Walaupun begitu, pendapatan SCMA mengalami kenaikan dari Rp4,39 triliun menjadi Rp4,95 triliun.
Sementara itu, NETV mencatat kenaikan kerugian pada kuartal II-2022 menjadi Rp87,34 miliar dari periode yang sama tahun sebelumnya di Rp79,59 miliar.
Prospek Saham MNCN, SCMA dan NETV ke Depan
PT Mirae Asset Sekuritas merekomendasikan saham-saham emiten televisi di posisi netral. Terutama pada MNCN, SCMA dan NETV.
Menurut analis Mirae Asset Sekuritas Nafan Aji Gusta mengatakan, kebutuhan masyarakat akan akses TV Nasional masih kuat. Hal ini membuat masyarakat pun akan berupaya memenuhi kebutuhan STB agar terkoneksi dengan siaran televisi domestik.

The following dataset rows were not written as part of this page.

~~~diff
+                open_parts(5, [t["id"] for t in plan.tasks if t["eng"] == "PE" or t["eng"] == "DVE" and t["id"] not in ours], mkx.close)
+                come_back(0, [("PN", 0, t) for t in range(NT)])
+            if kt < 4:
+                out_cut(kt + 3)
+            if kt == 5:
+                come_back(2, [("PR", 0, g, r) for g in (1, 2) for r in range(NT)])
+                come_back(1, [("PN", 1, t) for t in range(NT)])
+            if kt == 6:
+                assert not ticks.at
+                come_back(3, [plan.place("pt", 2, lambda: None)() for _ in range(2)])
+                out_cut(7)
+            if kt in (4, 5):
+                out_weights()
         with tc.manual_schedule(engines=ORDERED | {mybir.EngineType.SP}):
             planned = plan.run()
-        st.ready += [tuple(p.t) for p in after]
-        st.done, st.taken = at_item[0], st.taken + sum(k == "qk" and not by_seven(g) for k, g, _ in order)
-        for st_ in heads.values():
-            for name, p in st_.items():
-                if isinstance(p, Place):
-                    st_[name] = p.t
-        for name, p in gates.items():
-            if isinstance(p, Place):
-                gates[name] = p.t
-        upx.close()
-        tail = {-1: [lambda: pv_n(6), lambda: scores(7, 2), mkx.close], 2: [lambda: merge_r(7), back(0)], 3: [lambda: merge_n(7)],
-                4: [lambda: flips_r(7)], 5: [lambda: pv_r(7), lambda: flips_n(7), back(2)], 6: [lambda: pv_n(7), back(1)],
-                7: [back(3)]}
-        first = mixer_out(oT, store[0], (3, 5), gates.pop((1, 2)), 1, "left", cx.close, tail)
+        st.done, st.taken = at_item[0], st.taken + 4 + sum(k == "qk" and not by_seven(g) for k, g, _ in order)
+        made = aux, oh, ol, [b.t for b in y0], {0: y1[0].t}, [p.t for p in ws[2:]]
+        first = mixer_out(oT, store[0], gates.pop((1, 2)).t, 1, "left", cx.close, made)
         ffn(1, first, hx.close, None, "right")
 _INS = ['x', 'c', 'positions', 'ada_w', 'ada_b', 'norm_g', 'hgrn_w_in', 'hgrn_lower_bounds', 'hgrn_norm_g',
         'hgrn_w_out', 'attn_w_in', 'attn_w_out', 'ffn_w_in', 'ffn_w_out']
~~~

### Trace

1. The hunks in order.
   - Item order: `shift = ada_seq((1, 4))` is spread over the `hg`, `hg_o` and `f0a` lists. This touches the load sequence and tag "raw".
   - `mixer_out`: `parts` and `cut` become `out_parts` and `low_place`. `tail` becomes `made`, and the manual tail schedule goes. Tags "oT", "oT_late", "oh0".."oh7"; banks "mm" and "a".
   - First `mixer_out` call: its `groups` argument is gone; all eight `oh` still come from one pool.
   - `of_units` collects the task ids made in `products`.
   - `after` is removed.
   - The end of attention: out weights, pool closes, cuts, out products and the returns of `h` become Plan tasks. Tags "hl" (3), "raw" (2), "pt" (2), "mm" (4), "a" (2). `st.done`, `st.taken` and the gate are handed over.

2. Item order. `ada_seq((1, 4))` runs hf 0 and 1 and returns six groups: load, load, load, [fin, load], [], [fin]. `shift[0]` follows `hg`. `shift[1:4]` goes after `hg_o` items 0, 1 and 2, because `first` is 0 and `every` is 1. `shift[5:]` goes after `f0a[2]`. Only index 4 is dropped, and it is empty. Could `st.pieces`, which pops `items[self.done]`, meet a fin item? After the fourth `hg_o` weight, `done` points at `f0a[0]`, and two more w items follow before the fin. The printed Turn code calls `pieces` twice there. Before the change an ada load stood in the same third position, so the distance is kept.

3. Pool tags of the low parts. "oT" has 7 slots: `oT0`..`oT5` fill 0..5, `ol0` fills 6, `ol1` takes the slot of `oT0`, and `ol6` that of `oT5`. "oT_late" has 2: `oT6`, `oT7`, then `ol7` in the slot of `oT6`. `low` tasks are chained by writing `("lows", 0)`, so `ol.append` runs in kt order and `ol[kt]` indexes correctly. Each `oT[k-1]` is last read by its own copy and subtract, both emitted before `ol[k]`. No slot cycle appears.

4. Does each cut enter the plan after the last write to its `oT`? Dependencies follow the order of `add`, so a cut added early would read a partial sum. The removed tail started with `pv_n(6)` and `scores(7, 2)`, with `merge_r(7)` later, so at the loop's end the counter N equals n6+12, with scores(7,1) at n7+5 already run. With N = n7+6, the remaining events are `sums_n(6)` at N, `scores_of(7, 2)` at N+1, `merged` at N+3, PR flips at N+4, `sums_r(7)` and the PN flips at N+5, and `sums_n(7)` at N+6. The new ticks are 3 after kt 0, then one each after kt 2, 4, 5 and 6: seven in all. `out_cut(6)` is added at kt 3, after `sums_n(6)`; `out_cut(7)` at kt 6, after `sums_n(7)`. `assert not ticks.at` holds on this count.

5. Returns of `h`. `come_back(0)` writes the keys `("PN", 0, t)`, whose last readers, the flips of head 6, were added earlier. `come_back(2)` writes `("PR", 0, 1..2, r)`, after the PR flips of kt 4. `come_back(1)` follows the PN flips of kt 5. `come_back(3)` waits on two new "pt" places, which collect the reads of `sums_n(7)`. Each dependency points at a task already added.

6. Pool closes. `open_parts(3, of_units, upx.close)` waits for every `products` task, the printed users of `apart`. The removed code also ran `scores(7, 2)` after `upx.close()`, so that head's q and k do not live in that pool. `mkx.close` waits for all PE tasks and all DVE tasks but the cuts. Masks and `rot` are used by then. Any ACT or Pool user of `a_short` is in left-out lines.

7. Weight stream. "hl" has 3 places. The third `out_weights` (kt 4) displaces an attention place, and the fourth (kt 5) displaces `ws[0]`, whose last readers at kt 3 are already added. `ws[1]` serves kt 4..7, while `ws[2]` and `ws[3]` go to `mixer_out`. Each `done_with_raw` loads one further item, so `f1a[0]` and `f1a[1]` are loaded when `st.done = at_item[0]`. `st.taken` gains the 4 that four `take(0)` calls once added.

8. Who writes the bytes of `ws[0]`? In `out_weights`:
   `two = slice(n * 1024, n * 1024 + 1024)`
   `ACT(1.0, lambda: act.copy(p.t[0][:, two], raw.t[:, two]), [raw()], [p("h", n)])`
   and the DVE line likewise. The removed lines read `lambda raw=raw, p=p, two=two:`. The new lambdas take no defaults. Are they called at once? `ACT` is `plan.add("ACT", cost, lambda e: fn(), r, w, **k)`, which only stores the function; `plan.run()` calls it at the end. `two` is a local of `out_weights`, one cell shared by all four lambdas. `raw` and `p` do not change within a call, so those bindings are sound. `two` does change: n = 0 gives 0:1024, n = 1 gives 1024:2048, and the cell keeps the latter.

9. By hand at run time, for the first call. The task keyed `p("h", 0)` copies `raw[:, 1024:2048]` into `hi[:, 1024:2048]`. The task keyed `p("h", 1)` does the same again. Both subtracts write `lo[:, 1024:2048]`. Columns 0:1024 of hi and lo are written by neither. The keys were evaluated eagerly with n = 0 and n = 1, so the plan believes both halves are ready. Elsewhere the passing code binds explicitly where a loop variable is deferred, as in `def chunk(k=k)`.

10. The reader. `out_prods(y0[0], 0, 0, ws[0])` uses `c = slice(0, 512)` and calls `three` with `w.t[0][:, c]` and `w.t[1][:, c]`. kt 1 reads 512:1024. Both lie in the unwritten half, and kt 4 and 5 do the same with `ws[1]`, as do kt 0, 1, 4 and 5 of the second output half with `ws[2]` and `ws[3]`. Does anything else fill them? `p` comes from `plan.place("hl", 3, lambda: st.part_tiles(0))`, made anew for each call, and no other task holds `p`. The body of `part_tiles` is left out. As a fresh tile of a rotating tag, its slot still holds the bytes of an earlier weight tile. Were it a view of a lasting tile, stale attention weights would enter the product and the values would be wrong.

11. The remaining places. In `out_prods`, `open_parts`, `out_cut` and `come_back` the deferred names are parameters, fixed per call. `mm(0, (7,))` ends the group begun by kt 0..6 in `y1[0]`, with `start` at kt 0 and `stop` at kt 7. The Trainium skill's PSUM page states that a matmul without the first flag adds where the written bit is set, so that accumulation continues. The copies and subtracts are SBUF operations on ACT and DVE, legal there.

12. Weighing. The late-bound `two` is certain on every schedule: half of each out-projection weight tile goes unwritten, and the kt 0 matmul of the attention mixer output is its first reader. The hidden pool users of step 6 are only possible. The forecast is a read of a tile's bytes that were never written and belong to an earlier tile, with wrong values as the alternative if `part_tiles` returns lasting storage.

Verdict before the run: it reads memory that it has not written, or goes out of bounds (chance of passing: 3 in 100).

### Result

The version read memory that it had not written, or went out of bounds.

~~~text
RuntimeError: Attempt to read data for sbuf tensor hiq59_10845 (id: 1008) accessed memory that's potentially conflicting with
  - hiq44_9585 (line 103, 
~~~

"Belum lagi terdapat pangsa pasar sangat membutuhkan siaran TV domestik dalam hal ini digital," ujarnya kepada TrenAsia.com.
Dirinya mengatakan, emiten seperti MNCN hingga SCMA masih mendapatkan benefit dari pendapatan iklan hingga hak siar. Hal ini pastinya masih membuat kinerja emiten tersebut masih cukup sustainable.

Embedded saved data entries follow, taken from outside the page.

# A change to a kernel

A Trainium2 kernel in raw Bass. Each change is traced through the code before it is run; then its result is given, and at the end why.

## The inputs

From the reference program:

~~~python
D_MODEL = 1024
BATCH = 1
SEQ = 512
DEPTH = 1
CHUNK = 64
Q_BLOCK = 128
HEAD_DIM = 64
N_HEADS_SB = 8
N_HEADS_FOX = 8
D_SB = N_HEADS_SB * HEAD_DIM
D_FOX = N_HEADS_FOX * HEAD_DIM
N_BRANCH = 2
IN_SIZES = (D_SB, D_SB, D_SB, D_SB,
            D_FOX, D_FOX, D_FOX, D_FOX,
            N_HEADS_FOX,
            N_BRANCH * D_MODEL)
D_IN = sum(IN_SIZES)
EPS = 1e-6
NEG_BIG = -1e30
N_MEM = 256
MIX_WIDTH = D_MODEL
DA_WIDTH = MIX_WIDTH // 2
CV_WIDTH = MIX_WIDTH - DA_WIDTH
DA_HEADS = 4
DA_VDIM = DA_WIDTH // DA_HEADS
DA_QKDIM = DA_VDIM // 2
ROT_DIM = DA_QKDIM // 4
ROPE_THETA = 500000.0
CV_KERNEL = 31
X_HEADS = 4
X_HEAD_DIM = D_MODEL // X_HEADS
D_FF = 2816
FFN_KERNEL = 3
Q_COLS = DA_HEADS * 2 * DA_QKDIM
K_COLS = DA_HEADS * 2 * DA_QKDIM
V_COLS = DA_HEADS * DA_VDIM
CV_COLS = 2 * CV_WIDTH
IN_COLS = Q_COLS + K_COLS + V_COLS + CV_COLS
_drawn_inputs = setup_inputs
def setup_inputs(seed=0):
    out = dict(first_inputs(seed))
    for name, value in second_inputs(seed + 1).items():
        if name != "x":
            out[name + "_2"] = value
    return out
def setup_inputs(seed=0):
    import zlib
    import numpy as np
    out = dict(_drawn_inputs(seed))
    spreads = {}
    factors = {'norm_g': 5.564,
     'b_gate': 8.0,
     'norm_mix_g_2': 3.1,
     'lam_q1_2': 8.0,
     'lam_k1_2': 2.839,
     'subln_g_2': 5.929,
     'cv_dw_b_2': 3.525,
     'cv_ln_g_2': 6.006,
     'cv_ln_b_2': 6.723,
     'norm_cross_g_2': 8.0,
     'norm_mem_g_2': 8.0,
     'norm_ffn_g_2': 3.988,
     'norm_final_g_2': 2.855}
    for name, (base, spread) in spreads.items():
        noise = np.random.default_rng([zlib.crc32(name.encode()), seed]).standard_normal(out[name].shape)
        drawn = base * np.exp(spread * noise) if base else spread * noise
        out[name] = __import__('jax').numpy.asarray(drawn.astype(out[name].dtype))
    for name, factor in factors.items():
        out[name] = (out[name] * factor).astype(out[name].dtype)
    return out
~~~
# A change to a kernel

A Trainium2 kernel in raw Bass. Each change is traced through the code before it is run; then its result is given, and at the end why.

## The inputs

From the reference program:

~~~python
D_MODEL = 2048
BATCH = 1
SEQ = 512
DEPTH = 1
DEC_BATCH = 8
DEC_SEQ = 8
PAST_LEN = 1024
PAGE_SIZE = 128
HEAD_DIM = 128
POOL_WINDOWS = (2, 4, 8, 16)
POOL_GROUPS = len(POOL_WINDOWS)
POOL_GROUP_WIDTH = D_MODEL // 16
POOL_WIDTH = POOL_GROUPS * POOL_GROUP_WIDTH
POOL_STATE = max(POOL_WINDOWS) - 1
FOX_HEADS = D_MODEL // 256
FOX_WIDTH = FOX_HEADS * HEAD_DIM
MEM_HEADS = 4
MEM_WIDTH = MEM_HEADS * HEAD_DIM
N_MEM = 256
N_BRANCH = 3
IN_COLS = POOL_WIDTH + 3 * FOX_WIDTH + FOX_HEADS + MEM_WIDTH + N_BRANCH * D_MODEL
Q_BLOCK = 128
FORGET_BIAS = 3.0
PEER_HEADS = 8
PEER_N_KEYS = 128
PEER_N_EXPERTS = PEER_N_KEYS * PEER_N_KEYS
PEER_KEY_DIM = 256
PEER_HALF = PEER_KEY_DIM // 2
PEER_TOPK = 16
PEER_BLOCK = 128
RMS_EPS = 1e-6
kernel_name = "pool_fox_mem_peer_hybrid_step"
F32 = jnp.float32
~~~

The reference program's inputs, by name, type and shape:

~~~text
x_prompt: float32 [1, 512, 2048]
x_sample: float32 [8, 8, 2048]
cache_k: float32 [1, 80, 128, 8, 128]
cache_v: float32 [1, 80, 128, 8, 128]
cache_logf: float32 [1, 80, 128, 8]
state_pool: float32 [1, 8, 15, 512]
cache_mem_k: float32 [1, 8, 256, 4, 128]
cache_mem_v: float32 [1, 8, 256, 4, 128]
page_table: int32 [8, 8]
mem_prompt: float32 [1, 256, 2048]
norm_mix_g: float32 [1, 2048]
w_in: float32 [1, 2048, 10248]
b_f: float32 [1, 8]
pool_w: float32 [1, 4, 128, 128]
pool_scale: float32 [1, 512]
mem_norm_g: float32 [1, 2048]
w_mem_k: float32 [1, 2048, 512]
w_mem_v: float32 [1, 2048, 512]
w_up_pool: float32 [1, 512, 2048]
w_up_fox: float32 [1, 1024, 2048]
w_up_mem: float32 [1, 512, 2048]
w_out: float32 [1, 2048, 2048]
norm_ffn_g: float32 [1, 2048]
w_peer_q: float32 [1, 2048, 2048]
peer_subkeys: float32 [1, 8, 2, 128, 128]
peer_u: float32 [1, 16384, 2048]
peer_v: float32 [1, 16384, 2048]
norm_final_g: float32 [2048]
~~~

Jika dilihat dari sisi makro, ekonomi Indonesia kuartal III-2022 menunjukan kinerja impresif yang ditopang salah satunya oleh konsumsi rumah tangga. Konsumsi rumah tangga ini tidak terlepas dari peran stasiun televisi menampilkan iklan.

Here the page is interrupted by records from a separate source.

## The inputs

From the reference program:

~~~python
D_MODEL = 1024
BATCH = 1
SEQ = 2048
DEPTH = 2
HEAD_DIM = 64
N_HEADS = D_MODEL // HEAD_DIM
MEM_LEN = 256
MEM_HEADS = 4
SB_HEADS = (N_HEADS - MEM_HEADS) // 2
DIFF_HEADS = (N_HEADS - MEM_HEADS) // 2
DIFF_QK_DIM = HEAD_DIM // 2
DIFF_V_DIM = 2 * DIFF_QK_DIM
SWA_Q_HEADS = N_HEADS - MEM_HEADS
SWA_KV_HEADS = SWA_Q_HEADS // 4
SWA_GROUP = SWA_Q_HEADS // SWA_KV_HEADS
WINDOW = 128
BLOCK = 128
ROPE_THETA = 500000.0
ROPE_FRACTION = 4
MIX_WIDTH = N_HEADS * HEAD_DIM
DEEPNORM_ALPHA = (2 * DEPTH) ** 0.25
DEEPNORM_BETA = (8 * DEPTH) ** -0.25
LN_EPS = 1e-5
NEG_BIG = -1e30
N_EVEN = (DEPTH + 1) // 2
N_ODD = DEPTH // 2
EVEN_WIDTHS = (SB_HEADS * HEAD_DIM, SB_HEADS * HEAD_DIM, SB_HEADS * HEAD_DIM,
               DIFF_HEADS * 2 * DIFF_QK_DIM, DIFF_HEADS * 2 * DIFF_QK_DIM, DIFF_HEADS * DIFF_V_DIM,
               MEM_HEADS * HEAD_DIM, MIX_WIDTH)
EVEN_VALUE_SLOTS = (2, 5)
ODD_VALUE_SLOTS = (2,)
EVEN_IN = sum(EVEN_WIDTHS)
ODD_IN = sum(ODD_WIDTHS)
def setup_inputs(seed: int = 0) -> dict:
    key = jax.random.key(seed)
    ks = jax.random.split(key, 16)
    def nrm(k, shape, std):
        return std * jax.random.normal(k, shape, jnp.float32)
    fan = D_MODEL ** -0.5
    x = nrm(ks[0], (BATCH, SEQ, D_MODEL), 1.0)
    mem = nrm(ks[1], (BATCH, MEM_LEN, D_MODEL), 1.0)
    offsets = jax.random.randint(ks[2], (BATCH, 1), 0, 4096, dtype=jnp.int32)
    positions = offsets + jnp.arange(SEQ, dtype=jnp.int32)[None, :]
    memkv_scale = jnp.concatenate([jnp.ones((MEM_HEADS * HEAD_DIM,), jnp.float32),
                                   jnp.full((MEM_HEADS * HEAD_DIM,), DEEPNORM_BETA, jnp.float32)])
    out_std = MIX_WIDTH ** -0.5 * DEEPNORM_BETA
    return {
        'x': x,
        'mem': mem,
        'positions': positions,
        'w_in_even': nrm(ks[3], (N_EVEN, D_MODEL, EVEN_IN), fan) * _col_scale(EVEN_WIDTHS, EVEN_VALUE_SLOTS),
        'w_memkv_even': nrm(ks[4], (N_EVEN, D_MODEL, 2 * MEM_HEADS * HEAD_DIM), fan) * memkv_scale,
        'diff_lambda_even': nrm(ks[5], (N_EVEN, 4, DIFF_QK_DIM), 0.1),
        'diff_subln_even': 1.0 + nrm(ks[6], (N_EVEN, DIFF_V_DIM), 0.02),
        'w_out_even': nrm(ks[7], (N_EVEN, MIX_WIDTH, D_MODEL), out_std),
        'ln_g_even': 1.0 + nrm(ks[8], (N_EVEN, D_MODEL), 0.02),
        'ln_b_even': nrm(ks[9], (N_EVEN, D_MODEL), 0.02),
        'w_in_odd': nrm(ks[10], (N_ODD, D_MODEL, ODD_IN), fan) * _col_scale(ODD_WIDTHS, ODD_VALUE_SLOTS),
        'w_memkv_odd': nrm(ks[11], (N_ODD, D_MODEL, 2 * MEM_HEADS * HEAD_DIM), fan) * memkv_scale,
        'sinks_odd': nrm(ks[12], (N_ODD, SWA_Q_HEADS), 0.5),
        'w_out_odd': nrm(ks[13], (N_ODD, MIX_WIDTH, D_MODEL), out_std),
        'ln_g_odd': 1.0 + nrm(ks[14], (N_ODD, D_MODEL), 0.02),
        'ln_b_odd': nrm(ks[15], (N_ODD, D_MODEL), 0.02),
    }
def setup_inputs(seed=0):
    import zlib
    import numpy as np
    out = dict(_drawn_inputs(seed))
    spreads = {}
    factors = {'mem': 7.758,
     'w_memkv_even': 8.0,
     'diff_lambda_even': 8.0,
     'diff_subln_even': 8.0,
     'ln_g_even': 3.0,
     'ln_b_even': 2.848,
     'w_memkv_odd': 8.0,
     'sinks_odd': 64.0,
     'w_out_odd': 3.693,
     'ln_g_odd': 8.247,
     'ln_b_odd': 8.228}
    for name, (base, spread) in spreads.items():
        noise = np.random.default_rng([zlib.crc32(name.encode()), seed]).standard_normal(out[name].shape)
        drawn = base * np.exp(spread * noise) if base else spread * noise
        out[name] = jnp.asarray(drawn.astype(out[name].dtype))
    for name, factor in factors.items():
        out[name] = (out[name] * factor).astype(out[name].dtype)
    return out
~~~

"Jadi selama pemulihan ekonomi sudah berjalan on the right track, saya pikir membuka peluang di sektor konsumsi dan sustainable menjaga kinerja emiten pertelevisian," ujarnya.
Sementara itu, analis PT Pilarmas Investindo Sekuritas Desy Israhyanti mengatakan, biaya penyiaran dalam TV digital lebih rendah dibandingkan TV analog. Transformasi ini juga dilihat sebagai perkembangan yang sebelumnya dialami yakni peralihan TV hitam putih ke TV berwarna di era 1980-an seiring dengan perkembangan era dan teknologi yang diyakini cukup diterima oleh masyarakat menimbang manfaatnya yang lebih baik.
“Terlebih, dalam transformasi ini stasiun TV tidak perlu membangun tower dalam satu kota atau wilayah siaran sebab sudah ada perangkat multipleksing. Sehingga, potensi efisiensi terlihat cukup besar,” ujarnya kepada TrenAsia.com.
Dirinya melihat program ASO tersebut tidak begitu berpengaruh signifikan terhadap kinerja perusahaan mengingat pendapatan emiten media lebih banyak dari pendapatan iklan seperti yang terjadi pada SCMA. Kinerja penjualan SCMA di kuartal III-2022 tumbuh sebesar 13% menjadi Rp4,9 triliun. Namun, dari sisi bottom line terlihat penurunan sebesar -22% dengan margin laba bersih sebesar 17%. Beban program dan penyiaran pun mengalami kenaikan sebesar 32% menjadi Rp2,7 triliun.
Kalau dibandingkan dengan tahun lalu di mana masih dalam keadaan lockdown yang meningkatkan akses siaran Televisi, memang terlihat angka base yang cukup besar. Hanya saja, tren margin laba bersih memang dalam tren penurunan.
Dirinya melihat bahwa emiten media televisi perlu melakukan banyak inovasi di tengah program ASO ini dan pandai melihat peluang serta meningkatkan produk OTT yang saat ini banyak digemari masyarakat sebagaimana perubahan pola perilaku dalam konsumsi media.